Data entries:
-- -- --
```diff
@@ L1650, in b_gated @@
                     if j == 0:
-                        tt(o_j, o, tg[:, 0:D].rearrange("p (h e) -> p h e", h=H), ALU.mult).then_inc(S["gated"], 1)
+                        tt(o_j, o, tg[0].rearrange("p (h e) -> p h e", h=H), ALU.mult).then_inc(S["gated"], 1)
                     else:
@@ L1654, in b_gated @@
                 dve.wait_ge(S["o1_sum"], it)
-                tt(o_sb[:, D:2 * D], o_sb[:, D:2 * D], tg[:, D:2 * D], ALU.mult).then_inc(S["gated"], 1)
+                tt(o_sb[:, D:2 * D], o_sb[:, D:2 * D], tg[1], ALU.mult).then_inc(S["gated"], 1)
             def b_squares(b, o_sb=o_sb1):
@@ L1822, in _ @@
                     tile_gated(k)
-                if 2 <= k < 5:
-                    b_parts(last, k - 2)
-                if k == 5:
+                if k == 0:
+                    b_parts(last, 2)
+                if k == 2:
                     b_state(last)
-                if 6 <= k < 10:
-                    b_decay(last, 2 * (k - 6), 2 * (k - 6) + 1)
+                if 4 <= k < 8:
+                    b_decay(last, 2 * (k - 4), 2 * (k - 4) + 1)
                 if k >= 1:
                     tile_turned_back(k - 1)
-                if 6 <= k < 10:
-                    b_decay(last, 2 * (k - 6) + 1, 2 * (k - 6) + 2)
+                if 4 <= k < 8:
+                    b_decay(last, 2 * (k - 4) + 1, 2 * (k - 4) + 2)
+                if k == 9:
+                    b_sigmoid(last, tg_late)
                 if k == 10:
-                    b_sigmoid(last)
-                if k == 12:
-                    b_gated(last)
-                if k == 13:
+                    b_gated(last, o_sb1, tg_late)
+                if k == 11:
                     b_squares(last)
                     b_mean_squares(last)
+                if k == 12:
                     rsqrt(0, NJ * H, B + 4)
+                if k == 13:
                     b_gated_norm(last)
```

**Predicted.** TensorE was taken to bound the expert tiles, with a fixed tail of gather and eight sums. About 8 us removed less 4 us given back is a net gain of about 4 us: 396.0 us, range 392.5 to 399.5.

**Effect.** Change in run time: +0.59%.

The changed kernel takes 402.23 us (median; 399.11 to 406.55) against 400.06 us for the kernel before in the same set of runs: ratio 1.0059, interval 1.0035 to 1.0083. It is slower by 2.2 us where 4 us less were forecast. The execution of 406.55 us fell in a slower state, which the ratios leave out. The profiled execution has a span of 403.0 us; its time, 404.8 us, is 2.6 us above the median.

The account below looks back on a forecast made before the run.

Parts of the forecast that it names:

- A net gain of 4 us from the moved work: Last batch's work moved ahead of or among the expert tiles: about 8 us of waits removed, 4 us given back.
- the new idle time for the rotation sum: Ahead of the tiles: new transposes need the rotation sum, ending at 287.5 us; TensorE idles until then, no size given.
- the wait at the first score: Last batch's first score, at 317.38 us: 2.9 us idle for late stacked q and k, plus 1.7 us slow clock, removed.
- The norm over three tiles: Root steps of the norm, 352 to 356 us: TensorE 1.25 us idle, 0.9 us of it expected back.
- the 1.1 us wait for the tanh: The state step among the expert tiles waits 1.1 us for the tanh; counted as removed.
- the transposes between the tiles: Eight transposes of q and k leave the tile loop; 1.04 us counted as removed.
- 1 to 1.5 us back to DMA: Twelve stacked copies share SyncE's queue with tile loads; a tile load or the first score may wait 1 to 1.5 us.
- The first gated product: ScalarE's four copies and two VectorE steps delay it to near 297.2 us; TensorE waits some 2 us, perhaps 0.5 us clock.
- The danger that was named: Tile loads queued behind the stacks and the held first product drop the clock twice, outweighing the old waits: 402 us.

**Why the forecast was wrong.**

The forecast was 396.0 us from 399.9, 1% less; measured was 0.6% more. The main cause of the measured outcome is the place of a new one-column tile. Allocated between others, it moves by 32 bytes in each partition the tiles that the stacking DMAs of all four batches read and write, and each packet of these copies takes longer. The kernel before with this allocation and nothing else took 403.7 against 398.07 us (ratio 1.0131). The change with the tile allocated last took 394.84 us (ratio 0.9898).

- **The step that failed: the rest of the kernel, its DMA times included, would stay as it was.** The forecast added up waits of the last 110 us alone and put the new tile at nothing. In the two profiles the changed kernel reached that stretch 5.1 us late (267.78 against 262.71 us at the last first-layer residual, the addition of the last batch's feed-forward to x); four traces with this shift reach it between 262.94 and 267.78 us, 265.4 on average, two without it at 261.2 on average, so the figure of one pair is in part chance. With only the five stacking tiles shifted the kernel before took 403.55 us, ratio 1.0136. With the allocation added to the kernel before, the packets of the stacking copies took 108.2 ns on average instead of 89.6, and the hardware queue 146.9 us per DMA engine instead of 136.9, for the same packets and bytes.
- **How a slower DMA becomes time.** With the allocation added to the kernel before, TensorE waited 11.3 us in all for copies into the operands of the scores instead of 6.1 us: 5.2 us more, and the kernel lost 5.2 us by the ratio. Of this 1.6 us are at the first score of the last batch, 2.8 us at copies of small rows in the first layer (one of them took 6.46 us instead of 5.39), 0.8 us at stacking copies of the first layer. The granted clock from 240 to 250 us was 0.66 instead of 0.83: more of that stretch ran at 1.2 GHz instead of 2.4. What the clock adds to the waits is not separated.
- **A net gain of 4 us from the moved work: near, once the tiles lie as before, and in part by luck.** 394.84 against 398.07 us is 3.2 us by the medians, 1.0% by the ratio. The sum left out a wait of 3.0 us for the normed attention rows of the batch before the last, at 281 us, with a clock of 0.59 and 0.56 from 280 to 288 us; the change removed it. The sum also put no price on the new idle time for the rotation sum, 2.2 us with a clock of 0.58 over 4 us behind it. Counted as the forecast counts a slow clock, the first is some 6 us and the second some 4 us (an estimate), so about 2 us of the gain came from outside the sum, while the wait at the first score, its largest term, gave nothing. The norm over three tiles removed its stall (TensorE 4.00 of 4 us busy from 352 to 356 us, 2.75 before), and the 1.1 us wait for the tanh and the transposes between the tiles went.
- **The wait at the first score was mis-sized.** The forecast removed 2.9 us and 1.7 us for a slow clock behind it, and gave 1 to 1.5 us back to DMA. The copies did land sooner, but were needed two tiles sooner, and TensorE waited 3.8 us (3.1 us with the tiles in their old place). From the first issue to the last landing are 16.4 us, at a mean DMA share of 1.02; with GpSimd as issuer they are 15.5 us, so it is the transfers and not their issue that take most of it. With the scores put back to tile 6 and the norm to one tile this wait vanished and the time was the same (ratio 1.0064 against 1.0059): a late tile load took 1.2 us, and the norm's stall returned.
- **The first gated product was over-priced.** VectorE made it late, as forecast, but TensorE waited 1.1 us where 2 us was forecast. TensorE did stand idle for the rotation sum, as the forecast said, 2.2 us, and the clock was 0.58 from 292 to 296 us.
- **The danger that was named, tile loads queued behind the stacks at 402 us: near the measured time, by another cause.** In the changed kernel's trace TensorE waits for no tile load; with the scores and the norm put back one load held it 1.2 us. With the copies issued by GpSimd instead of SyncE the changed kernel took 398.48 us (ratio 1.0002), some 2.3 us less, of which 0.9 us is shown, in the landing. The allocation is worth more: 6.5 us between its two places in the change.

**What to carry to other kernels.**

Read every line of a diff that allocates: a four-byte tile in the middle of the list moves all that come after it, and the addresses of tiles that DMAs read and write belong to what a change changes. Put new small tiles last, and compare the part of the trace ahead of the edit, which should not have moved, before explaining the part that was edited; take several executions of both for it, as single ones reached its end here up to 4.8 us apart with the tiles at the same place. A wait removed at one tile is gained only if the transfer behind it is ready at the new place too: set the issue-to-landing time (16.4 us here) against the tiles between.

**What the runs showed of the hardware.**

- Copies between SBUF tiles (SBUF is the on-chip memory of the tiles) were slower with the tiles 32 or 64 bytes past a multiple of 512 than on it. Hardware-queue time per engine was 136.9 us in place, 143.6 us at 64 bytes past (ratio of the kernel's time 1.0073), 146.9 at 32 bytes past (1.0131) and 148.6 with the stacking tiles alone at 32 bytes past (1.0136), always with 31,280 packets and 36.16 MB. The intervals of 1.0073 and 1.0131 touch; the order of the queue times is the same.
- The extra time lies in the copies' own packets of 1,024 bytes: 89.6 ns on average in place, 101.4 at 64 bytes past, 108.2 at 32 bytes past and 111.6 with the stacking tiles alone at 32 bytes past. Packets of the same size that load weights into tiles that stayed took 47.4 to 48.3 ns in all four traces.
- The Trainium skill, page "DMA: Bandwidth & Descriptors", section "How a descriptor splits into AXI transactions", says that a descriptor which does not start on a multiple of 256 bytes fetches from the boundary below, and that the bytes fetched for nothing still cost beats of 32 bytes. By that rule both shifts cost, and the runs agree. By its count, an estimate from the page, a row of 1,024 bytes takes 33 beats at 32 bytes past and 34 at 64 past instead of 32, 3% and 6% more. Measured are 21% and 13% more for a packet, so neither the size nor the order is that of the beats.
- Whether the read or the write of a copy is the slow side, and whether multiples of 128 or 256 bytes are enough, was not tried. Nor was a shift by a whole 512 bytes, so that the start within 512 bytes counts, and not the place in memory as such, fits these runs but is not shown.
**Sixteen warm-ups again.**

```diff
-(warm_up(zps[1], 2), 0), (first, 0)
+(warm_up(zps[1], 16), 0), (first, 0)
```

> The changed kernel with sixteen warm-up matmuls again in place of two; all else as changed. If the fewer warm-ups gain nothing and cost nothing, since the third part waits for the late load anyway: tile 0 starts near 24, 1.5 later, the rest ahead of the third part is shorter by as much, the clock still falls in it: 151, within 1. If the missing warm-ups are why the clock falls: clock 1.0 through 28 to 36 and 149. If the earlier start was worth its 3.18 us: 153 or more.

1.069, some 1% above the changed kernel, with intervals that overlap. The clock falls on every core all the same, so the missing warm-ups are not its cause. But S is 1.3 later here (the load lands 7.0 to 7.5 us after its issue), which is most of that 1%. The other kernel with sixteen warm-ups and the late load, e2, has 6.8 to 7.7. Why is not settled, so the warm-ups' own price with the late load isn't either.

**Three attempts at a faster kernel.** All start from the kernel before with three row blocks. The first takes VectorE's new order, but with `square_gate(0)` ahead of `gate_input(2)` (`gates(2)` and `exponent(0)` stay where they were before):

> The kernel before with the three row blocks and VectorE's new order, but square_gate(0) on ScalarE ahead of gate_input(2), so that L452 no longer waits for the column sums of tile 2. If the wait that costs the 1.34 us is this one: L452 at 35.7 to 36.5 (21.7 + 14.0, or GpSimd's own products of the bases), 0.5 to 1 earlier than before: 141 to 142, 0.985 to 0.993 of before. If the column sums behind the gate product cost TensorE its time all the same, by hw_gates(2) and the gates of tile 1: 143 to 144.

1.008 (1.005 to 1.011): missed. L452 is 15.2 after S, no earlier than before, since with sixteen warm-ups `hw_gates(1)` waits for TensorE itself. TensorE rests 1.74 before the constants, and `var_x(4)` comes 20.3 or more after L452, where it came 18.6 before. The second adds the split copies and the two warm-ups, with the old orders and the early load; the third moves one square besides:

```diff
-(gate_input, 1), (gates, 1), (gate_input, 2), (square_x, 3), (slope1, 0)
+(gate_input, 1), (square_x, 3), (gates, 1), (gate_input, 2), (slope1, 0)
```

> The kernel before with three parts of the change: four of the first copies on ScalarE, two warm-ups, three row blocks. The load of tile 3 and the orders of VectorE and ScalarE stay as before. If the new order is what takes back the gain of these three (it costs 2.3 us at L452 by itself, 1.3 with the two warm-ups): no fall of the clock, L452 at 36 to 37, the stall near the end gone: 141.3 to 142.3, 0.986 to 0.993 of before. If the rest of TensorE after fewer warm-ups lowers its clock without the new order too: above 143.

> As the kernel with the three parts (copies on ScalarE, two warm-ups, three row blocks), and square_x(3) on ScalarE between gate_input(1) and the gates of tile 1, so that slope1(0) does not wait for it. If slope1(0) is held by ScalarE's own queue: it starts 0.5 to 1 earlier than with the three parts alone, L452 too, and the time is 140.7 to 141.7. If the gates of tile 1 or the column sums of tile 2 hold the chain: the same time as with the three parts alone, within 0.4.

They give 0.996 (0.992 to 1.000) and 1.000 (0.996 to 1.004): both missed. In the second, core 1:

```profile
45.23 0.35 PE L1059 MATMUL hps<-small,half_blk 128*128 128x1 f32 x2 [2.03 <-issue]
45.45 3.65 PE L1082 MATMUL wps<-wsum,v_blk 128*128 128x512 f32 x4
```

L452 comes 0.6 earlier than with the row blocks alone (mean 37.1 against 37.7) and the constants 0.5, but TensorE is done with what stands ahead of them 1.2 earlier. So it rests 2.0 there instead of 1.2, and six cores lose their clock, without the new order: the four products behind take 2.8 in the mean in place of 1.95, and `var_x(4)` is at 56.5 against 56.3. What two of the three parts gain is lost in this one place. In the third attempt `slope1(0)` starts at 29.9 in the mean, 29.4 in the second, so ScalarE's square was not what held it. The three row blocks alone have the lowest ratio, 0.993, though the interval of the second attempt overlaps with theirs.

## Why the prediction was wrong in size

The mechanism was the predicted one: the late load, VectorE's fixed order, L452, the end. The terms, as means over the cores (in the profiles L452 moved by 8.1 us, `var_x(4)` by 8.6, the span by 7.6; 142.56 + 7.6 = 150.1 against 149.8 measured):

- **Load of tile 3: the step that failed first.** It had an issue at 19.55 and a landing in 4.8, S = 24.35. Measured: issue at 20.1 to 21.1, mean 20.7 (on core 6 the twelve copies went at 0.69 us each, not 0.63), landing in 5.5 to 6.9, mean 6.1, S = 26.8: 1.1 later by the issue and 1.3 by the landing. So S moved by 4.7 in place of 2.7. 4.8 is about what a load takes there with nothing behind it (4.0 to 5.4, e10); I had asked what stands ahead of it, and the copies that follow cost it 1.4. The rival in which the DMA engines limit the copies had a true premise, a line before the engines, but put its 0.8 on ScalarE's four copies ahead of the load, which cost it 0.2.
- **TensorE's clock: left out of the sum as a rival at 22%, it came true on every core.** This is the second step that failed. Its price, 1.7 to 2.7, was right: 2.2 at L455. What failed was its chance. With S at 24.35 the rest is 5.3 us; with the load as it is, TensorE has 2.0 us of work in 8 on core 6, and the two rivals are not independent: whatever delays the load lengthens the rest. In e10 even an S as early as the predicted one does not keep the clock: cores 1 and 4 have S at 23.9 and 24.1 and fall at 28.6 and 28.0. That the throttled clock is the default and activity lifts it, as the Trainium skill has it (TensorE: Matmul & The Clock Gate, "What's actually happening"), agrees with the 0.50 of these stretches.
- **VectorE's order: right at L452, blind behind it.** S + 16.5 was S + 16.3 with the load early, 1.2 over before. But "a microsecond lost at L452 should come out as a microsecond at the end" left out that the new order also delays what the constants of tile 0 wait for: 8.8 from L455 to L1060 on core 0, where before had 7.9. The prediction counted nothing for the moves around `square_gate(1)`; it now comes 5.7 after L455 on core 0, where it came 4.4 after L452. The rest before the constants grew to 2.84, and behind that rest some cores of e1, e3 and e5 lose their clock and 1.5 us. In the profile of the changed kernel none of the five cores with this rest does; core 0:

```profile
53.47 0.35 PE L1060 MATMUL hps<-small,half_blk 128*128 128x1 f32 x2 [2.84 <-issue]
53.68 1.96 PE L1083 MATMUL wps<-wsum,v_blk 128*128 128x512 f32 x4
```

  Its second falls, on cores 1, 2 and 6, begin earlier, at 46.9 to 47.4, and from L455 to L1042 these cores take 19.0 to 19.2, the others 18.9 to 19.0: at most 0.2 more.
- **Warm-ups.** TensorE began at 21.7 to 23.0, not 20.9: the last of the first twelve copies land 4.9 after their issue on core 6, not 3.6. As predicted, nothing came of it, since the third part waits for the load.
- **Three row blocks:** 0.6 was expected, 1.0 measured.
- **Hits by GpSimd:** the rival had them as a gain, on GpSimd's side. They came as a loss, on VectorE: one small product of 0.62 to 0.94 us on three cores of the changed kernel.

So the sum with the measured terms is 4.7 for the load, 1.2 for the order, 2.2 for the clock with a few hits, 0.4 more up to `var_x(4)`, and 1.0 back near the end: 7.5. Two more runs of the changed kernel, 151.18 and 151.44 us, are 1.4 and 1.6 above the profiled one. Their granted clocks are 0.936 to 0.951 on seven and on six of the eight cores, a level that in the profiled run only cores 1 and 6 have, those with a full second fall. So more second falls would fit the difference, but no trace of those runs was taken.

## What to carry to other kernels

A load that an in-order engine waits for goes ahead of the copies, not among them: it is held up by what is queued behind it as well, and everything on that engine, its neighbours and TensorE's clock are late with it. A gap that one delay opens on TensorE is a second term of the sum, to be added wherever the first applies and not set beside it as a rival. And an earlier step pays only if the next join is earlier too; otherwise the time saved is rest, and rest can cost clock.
-- -- --
**Description of the task**:
The required answer is the run of lines above, starting at the line with "The account below" and ending at the line with "- A net gain", reproduced exactly with both ends.

**Written reply**:
The account below looks back on a forecast made before the run.

Parts of the forecast that it names:

- A net gain of 4 us from the moved work: Last batch's work moved ahead of or among the expert tiles: about 8 us of waits removed, 4 us given back.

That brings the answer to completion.